The American School of Classical Studies at Athens

Meet a Member: Brandon Braun

Moira Lavelle

Brandon Braun is a Regular Member at the American School of Classical Studies at Athens. He is currently getting his PhD at the Cotsen Institute of Archaeology at the University of California, Los Angeles.

Q: What is your academic area of interest?
A: Archaeology. I’m in an interdepartmental program at UCLA, but two of my advisors (Sarah Morris and John Papadopoulos) and another member of my committee (Kathryn Morgan) are in the Classics department, so I’m also focused on classical archaeology.
For my dissertation I’m looking at how monuments created spaces that were linked to memories, and how a memory of a place can be influenced by the environment and how subsequent activities can augment, or even hide, memories. Right now I’m specifically looking at trophy monuments and how they create spaces, and the texts that refer back to them and show how people thought about spaces.

Q: And what got you interested in classical archaeology?
A: As an undergrad I took Ancient Greek my sophomore year. In the first week we learned the alphabet and I wrote the Xi (ξ) and that was just so fun. That same year, my professor suggested archaeology as a possible career path. I was originally a math major.

Q: Had you been to the Greece before this year?
A: Yes I had. I went as an undergraduate for a study abroad over the summer in 2010. In 2013 I did the summer session here at the ASCSA. I’ve done two seasons at the agora here in Athens as one of the summer volunteers. And for the last three years I’ve been at the Ancient Methone Archaeological Project.
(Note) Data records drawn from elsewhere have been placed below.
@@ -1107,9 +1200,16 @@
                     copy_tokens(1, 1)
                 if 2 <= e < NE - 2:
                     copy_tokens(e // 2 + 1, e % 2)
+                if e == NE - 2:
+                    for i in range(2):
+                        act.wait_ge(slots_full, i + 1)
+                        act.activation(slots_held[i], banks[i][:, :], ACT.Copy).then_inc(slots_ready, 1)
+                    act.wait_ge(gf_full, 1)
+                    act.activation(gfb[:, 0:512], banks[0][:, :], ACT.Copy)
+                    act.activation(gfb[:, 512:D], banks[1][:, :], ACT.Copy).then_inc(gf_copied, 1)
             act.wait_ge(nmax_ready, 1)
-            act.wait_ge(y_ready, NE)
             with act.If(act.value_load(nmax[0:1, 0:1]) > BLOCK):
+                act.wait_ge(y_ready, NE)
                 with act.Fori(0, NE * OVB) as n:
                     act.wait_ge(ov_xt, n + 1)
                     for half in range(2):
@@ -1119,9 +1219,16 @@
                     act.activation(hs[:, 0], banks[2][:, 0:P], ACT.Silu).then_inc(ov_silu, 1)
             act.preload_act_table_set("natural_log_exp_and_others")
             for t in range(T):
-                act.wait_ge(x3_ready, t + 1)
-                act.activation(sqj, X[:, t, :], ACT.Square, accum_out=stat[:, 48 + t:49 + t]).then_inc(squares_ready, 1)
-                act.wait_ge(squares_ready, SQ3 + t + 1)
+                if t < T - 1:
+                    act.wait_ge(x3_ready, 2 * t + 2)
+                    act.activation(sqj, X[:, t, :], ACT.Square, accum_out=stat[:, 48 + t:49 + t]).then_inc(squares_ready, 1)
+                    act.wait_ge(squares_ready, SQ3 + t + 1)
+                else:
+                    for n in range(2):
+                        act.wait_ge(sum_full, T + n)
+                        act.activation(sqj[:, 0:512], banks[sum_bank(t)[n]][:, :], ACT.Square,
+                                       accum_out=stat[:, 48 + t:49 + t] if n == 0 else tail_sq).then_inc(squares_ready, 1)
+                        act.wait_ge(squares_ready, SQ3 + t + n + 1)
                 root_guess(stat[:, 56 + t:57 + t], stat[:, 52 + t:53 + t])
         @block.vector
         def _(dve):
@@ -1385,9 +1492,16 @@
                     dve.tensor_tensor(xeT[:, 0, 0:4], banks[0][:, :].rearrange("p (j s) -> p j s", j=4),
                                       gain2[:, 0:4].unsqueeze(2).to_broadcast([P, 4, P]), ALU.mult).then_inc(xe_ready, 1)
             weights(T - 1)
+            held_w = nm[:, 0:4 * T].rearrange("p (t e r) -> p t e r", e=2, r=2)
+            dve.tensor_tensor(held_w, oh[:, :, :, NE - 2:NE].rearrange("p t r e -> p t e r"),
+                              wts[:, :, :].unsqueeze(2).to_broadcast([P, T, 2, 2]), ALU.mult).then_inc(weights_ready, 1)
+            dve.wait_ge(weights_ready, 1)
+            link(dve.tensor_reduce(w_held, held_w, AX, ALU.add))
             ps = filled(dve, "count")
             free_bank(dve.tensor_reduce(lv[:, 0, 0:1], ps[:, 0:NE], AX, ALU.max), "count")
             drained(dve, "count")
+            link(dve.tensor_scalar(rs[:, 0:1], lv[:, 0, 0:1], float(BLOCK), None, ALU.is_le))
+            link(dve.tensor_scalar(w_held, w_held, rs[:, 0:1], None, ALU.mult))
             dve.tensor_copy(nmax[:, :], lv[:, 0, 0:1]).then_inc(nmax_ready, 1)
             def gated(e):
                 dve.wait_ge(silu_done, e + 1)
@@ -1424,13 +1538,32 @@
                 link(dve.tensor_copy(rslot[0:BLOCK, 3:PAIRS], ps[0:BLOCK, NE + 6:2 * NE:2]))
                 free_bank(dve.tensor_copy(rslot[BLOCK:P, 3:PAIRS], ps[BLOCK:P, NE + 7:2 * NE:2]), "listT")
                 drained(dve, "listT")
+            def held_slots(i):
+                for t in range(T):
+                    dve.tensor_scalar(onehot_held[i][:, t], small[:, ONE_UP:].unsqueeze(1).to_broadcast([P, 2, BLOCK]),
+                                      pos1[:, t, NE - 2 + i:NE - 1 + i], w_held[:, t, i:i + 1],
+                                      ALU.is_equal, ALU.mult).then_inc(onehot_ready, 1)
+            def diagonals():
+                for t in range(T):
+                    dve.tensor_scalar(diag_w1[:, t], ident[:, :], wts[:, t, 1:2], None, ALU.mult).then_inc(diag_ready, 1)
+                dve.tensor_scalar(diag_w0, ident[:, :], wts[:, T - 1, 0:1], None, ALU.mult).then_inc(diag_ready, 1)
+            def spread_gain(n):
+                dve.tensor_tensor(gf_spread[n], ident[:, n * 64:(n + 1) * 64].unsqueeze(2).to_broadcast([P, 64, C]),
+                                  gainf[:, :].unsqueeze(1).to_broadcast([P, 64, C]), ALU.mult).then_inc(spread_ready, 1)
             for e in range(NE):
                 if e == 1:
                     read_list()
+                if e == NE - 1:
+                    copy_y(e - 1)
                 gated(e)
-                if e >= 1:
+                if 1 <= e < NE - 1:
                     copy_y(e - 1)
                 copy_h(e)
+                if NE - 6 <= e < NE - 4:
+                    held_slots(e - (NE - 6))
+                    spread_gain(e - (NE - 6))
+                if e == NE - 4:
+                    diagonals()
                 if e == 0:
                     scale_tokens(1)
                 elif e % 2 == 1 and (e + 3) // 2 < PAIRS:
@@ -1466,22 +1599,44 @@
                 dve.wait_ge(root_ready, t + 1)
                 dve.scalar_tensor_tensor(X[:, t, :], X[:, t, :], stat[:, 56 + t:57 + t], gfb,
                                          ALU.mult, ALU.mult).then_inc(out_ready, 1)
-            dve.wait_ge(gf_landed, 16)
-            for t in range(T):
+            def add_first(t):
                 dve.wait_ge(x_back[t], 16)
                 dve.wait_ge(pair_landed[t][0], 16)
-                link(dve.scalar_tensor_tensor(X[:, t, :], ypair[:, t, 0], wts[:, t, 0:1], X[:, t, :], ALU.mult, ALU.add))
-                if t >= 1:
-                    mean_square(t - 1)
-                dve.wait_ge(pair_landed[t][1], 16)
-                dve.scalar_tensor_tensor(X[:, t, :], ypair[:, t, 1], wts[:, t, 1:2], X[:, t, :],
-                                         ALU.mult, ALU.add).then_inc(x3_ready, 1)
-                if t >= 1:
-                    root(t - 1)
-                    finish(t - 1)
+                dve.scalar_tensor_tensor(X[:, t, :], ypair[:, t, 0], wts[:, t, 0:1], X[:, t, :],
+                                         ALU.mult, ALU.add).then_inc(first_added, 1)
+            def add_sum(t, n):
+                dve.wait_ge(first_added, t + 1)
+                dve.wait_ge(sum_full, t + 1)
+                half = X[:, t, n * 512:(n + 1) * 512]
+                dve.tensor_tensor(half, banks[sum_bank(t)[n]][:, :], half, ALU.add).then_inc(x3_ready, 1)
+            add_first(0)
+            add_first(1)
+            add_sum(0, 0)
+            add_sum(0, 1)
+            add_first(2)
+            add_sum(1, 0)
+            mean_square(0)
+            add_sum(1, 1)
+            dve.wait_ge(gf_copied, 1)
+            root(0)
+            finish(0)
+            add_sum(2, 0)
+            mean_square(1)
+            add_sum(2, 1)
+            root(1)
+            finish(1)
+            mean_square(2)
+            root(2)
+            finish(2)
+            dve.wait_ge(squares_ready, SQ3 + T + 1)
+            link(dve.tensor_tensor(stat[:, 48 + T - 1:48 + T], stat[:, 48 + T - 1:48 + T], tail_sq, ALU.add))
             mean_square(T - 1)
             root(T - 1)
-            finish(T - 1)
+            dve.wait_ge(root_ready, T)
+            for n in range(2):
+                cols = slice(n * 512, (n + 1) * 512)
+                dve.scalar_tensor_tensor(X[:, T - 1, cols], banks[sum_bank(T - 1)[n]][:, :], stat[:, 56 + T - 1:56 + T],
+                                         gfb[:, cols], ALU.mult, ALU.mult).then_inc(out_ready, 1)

Q: What brought you to the Regular Year program at the ASCA?
A: For part of my dissertation I’m looking at archaeological sites and how they develop though time. So I wanted to visit these sites and see what I could see that I couldn’t get from a book. I also really liked my experience in the summer session, the vibrancy of the American School community, and the history of the place.
It’s been really valuable seeing things that were new to me, because I’ve been to Greece 5 times already in the past few years, but its always cool to find and see things I hadn’t seen. For example I’d never been to western Greece, and I don’t really know about the more recent history of Greece. Seeing more modern cities such as Ioannina and Patras has been really educational.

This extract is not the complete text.